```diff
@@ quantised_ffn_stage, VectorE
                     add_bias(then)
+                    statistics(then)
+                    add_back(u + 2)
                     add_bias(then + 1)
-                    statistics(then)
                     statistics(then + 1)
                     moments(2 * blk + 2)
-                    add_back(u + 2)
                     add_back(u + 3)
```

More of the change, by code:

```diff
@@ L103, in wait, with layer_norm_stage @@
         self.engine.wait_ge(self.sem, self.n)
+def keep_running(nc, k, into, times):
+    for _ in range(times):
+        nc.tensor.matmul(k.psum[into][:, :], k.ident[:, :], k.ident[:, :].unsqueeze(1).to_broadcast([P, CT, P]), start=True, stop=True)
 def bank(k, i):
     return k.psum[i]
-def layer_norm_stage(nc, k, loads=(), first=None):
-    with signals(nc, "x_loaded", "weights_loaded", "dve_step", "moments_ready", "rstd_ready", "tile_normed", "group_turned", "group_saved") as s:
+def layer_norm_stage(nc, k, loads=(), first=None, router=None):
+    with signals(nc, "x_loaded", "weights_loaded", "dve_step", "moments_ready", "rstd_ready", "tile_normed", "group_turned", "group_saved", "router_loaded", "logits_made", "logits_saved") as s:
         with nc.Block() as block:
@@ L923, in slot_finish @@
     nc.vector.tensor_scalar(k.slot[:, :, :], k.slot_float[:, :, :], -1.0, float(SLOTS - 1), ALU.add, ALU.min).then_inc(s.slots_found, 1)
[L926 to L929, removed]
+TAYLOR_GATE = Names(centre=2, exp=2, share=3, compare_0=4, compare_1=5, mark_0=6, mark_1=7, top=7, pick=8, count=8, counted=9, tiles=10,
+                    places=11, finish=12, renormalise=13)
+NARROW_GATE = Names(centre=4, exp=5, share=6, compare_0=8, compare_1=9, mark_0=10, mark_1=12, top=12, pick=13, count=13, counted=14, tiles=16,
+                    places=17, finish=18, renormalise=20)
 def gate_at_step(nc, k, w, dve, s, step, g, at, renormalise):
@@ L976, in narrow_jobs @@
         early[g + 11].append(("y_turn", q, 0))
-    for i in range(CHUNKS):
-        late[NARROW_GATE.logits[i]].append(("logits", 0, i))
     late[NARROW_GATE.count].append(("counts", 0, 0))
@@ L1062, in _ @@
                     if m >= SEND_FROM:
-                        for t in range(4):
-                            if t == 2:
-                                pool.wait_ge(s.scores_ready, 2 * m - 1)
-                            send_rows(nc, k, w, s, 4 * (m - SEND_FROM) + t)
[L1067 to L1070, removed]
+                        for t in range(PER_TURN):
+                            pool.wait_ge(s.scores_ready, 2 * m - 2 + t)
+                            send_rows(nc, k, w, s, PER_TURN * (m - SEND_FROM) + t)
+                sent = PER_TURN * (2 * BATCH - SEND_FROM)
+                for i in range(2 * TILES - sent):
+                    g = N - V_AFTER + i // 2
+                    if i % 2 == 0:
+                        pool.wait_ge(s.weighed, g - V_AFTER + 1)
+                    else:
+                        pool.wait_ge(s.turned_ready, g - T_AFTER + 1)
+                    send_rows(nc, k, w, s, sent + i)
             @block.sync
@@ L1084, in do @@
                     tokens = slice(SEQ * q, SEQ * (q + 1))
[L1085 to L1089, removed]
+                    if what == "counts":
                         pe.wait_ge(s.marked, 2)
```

--- Exercise ---
When a line in the data contains "loads", return it as written.

--- Solved problem ---
-def layer_norm_stage(nc, k, loads=(), first=None):
+def layer_norm_stage(nc, k, loads=(), first=None, router=None):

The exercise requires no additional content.